* **PROVIDED RECORDS**:
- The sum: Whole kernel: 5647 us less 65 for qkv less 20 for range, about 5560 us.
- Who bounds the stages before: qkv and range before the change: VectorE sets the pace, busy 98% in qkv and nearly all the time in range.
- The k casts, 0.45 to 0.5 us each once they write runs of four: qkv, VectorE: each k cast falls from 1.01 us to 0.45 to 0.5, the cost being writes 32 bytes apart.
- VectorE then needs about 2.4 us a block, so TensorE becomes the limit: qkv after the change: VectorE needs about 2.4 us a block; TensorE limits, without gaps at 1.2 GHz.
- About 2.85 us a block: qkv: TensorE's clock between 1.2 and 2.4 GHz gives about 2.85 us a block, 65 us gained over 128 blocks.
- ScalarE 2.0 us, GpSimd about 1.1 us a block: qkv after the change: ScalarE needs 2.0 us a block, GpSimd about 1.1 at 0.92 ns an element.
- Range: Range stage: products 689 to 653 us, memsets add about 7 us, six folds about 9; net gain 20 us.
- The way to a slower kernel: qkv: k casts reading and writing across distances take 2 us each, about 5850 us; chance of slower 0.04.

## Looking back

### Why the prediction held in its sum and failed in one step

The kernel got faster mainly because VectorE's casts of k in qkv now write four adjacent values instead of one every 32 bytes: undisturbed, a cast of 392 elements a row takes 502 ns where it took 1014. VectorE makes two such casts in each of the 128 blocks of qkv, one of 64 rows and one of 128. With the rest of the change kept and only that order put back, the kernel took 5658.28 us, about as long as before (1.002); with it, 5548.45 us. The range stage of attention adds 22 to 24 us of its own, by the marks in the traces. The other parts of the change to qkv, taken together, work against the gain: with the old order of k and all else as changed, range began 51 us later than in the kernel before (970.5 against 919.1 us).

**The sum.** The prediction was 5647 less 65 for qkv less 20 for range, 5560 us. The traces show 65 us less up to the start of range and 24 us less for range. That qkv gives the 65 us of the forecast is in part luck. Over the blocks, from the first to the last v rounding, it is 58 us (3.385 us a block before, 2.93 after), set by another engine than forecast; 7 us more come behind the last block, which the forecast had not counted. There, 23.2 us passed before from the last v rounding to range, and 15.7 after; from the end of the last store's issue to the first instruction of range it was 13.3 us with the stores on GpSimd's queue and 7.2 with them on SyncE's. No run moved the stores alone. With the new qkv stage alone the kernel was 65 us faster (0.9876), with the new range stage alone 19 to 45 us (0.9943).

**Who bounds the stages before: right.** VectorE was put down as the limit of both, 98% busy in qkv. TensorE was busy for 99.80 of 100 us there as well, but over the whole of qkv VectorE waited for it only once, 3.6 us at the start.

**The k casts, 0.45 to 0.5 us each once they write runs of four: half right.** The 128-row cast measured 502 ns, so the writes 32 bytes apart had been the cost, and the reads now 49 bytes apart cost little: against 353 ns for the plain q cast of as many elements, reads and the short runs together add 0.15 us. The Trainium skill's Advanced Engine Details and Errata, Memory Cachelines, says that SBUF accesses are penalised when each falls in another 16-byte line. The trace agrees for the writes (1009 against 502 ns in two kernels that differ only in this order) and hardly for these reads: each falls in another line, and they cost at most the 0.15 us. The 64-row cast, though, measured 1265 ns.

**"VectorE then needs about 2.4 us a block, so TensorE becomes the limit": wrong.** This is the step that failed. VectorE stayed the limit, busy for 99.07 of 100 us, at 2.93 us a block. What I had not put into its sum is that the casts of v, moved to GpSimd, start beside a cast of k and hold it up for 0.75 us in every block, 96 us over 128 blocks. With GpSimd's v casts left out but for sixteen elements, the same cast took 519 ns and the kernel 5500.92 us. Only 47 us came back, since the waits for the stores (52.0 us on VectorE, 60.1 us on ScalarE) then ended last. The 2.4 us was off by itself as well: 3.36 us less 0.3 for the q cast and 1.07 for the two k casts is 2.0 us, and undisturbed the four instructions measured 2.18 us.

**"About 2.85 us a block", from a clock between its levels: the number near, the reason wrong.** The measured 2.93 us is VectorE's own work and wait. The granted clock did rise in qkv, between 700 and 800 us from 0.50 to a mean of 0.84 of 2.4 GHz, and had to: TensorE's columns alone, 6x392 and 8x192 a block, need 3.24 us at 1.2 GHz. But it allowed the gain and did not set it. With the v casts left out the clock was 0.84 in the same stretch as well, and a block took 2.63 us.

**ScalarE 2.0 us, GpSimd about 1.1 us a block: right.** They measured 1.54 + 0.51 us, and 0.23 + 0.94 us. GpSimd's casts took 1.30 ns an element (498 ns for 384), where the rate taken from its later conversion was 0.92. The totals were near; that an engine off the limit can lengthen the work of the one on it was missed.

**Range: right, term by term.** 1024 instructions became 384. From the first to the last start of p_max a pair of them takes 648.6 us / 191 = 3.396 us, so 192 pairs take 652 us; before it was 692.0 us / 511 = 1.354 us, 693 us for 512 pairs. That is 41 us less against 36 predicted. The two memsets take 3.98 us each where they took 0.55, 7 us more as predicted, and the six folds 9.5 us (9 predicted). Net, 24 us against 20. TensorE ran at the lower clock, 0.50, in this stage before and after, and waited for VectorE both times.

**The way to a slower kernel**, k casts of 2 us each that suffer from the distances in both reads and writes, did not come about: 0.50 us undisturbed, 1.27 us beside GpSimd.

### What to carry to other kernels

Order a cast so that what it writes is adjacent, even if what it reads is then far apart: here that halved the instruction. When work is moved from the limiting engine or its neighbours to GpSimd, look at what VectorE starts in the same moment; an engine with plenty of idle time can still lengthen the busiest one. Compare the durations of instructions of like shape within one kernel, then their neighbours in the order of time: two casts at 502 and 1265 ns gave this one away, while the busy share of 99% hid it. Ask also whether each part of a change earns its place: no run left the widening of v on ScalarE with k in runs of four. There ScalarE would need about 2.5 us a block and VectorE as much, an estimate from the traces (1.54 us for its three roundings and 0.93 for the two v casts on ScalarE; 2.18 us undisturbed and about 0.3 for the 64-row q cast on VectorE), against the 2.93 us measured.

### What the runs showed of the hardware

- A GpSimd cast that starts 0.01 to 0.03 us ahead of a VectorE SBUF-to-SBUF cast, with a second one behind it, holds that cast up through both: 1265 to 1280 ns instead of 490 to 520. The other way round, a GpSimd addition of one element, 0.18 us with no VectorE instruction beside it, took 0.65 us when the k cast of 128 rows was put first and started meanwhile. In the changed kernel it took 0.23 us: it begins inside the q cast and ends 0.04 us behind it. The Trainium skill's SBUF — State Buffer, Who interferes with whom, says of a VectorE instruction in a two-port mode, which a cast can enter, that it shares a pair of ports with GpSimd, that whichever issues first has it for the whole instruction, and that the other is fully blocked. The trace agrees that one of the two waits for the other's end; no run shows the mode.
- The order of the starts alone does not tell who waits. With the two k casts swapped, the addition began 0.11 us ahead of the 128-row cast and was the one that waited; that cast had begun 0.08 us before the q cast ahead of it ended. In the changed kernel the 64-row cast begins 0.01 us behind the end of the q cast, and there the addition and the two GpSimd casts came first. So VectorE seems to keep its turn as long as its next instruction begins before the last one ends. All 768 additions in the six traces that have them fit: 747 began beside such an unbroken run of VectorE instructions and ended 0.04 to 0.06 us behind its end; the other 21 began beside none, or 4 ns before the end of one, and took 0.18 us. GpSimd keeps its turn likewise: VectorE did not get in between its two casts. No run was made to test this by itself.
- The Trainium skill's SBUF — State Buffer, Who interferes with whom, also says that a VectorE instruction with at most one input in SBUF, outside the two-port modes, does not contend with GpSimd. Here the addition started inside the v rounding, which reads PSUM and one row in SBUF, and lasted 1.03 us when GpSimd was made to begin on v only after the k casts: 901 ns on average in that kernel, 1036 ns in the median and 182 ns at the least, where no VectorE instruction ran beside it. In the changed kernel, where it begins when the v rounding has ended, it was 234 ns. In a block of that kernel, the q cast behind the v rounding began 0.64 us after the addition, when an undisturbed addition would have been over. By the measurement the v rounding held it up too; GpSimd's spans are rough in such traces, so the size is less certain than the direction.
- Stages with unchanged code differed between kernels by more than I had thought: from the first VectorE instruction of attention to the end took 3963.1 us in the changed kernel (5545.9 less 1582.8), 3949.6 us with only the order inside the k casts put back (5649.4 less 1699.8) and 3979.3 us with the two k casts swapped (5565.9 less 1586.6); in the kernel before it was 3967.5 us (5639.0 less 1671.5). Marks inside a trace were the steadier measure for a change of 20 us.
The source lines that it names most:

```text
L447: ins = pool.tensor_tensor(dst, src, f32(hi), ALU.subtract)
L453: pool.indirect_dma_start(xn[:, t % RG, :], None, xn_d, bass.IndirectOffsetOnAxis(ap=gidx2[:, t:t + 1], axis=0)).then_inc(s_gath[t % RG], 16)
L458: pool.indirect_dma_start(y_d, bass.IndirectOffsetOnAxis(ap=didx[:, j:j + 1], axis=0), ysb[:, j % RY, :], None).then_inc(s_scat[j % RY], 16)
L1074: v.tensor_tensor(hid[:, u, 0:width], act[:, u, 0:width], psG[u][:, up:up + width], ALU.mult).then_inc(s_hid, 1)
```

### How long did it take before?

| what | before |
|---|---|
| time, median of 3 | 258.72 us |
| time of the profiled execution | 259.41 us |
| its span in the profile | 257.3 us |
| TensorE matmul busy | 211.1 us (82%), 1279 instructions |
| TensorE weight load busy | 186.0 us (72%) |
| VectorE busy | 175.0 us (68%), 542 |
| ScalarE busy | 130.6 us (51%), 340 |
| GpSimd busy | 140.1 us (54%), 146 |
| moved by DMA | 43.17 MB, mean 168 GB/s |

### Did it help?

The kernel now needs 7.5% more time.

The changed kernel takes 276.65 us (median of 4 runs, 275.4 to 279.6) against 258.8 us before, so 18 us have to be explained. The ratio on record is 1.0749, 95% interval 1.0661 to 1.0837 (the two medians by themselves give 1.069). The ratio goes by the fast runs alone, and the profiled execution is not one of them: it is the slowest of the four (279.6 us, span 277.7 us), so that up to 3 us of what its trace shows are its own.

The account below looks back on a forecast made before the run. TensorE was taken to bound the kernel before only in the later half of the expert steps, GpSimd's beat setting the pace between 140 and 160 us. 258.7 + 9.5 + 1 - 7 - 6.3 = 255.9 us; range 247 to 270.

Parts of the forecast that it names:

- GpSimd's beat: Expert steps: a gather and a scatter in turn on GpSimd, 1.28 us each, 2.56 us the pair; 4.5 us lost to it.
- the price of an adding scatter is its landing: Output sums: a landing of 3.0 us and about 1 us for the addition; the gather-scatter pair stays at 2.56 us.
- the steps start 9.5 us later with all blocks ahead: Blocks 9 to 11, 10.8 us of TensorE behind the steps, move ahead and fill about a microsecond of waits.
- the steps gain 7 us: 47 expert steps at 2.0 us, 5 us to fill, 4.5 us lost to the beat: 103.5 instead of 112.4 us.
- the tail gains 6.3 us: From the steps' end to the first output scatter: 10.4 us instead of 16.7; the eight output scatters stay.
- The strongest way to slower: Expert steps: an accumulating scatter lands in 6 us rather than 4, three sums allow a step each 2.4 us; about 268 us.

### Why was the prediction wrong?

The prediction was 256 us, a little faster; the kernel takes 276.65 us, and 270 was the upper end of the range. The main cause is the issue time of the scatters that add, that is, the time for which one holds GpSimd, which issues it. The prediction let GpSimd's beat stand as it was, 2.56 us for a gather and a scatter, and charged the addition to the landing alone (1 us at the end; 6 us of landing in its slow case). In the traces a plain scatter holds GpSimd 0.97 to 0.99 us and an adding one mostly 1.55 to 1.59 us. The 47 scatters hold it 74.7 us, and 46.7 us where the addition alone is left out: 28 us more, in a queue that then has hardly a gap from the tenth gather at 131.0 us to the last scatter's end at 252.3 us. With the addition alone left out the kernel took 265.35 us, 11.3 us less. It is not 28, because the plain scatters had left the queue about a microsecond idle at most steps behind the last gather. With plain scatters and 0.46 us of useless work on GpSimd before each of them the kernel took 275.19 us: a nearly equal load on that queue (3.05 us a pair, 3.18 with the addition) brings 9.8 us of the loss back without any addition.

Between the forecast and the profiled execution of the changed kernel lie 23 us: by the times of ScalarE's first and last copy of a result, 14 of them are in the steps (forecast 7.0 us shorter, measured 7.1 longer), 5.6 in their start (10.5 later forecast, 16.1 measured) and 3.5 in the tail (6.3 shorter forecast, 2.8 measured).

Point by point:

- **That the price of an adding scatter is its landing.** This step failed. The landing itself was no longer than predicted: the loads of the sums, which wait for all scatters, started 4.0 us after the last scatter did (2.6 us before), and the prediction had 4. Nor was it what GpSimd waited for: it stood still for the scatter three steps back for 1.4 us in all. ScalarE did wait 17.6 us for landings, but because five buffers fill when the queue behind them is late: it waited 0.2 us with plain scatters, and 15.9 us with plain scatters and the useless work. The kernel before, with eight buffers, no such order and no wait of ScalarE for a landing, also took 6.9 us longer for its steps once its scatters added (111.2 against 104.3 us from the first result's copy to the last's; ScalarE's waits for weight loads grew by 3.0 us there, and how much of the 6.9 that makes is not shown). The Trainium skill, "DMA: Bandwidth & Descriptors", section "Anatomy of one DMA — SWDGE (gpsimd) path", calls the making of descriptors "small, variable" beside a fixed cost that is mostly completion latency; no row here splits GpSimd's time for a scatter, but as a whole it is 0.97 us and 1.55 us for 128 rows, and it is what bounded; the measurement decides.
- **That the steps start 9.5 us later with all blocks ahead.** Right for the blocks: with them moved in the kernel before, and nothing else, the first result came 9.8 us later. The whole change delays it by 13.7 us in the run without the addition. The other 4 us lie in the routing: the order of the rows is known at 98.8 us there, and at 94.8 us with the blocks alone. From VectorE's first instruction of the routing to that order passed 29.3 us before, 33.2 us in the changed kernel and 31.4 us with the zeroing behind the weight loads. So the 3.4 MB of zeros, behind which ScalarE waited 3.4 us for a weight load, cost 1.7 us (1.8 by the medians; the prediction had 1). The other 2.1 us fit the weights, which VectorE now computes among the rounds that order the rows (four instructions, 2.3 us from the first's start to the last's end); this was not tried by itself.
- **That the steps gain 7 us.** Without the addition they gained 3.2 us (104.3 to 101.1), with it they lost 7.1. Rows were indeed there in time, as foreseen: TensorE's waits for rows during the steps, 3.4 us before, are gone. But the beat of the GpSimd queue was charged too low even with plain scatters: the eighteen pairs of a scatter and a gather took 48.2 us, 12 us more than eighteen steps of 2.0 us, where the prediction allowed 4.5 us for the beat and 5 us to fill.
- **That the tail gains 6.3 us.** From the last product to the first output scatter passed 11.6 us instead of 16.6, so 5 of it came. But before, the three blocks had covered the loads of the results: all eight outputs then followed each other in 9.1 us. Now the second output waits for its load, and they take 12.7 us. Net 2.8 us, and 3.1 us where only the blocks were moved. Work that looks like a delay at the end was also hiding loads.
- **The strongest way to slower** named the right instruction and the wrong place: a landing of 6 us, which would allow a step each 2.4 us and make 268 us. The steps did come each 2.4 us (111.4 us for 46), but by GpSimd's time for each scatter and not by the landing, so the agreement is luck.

* **REQUIRED WORK**: Search the listing above for the lines with "measured 1265 ns." and "measured 2.18 us.", then output those lines and all lines between them exactly.

* **ANSWER BOX**:
**The k casts, 0.45 to 0.5 us each once they write runs of four: half right.** The 128-row cast measured 502 ns, so the writes 32 bytes apart had been the cost, and the reads now 49 bytes apart cost little: against 353 ns for the plain q cast of as many elements, reads and the short runs together add 0.15 us. The Trainium skill's Advanced Engine Details and Errata, Memory Cachelines, says that SBUF accesses are penalised when each falls in another 16-byte line. The trace agrees for the writes (1009 against 502 ns in two kernels that differ only in this order) and hardly for these reads: each falls in another line, and they cost at most the 0.15 us. The 64-row cast, though, measured 1265 ns.

**"VectorE then needs about 2.4 us a block, so TensorE becomes the limit": wrong.** This is the step that failed. VectorE stayed the limit, busy for 99.07 of 100 us, at 2.93 us a block. What I had not put into its sum is that the casts of v, moved to GpSimd, start beside a cast of k and hold it up for 0.75 us in every block, 96 us over 128 blocks. With GpSimd's v casts left out but for sixteen elements, the same cast took 519 ns and the kernel 5500.92 us. Only 47 us came back, since the waits for the stores (52.0 us on VectorE, 60.1 us on ScalarE) then ended last. The 2.4 us was off by itself as well: 3.36 us less 0.3 for the q cast and 1.07 for the two k casts is 2.0 us, and undisturbed the four instructions measured 2.18 us.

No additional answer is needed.